--- START ---

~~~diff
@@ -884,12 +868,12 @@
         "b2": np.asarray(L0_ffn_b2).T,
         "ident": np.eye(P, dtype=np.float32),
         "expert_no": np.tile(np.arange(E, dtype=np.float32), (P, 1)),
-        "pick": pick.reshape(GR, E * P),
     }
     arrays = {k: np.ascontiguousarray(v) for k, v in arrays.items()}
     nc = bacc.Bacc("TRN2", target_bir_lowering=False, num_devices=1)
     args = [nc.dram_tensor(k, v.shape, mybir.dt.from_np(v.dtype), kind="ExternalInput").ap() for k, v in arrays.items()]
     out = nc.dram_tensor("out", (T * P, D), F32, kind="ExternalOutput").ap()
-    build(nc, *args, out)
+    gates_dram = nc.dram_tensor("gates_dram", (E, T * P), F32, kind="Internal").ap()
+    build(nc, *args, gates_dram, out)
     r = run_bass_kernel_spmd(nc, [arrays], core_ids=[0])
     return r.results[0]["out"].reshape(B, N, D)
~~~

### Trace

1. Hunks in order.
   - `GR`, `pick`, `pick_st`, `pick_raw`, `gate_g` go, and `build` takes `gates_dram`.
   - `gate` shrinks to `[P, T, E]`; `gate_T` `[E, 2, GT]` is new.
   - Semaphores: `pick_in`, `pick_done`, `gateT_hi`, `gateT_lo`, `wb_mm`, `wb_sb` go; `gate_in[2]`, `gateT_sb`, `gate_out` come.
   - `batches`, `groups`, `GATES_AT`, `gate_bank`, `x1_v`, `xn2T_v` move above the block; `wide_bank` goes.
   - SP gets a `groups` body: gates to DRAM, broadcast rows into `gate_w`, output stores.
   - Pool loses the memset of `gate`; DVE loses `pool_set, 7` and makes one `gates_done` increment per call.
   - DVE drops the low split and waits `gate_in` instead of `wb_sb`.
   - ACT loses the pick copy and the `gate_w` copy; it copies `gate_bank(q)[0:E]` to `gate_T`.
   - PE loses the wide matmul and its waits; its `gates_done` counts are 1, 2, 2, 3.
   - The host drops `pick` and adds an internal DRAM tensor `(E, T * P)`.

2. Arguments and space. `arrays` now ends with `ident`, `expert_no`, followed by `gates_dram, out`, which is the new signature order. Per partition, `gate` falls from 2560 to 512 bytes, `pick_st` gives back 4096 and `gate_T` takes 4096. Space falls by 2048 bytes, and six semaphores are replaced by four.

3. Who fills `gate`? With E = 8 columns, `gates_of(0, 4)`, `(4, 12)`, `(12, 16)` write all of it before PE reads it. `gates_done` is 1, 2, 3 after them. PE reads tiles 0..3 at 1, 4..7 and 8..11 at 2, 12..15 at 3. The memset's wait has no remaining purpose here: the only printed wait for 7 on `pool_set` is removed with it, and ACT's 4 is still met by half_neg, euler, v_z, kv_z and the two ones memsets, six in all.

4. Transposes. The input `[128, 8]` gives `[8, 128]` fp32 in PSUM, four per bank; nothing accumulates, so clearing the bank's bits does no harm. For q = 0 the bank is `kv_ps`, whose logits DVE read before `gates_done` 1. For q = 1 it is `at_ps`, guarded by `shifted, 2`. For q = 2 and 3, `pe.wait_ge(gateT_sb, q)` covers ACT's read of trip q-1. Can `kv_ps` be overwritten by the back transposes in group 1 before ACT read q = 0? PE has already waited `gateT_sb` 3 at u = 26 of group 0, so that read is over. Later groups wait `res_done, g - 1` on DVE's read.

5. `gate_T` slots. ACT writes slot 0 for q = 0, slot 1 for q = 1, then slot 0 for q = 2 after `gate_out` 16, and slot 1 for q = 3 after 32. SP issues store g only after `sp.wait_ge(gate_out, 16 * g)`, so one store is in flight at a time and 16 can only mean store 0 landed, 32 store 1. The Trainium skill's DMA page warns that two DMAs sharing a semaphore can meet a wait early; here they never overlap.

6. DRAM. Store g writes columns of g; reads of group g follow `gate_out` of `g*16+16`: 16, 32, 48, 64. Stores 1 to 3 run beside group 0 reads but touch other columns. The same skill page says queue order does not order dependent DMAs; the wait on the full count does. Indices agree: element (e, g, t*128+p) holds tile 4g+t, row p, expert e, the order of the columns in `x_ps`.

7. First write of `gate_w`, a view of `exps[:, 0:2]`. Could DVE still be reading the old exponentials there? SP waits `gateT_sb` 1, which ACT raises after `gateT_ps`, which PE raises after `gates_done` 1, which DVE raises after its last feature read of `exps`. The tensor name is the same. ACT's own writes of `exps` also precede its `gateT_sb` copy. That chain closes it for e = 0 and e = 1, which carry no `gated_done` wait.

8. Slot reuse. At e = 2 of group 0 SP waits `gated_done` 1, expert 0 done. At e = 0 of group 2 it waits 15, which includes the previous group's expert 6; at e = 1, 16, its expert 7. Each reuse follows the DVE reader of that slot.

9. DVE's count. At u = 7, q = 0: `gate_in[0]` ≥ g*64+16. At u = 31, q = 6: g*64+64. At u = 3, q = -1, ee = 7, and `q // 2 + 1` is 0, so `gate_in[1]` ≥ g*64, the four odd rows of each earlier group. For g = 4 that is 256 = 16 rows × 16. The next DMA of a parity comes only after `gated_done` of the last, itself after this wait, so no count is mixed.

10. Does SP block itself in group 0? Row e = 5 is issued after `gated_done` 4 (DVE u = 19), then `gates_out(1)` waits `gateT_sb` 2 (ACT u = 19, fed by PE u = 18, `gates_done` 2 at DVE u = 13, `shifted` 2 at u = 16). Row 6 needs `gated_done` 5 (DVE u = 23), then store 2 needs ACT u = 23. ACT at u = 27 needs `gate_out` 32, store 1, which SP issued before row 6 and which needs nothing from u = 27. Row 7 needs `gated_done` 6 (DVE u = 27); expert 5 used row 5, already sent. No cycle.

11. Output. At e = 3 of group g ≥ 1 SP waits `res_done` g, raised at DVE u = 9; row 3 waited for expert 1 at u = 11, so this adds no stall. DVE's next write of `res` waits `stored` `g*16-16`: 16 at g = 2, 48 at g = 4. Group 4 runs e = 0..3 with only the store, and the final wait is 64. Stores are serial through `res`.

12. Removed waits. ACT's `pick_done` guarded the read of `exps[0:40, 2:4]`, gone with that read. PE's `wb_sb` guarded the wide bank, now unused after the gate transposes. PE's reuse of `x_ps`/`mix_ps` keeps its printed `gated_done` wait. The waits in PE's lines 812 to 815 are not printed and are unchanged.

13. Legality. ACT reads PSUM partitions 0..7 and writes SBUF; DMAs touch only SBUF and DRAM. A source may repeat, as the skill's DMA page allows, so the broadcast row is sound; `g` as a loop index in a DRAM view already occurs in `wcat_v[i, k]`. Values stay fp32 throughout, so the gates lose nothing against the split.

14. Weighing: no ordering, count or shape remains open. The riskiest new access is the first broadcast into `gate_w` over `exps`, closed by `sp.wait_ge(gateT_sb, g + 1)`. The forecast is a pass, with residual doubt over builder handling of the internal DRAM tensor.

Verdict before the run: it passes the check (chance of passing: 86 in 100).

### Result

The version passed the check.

--- END ---

EXERCISE INSTRUCTIONS>
Find how many lines of the listing include the word "nothing", and state that number by itself.

RESPONSE BELOW>
3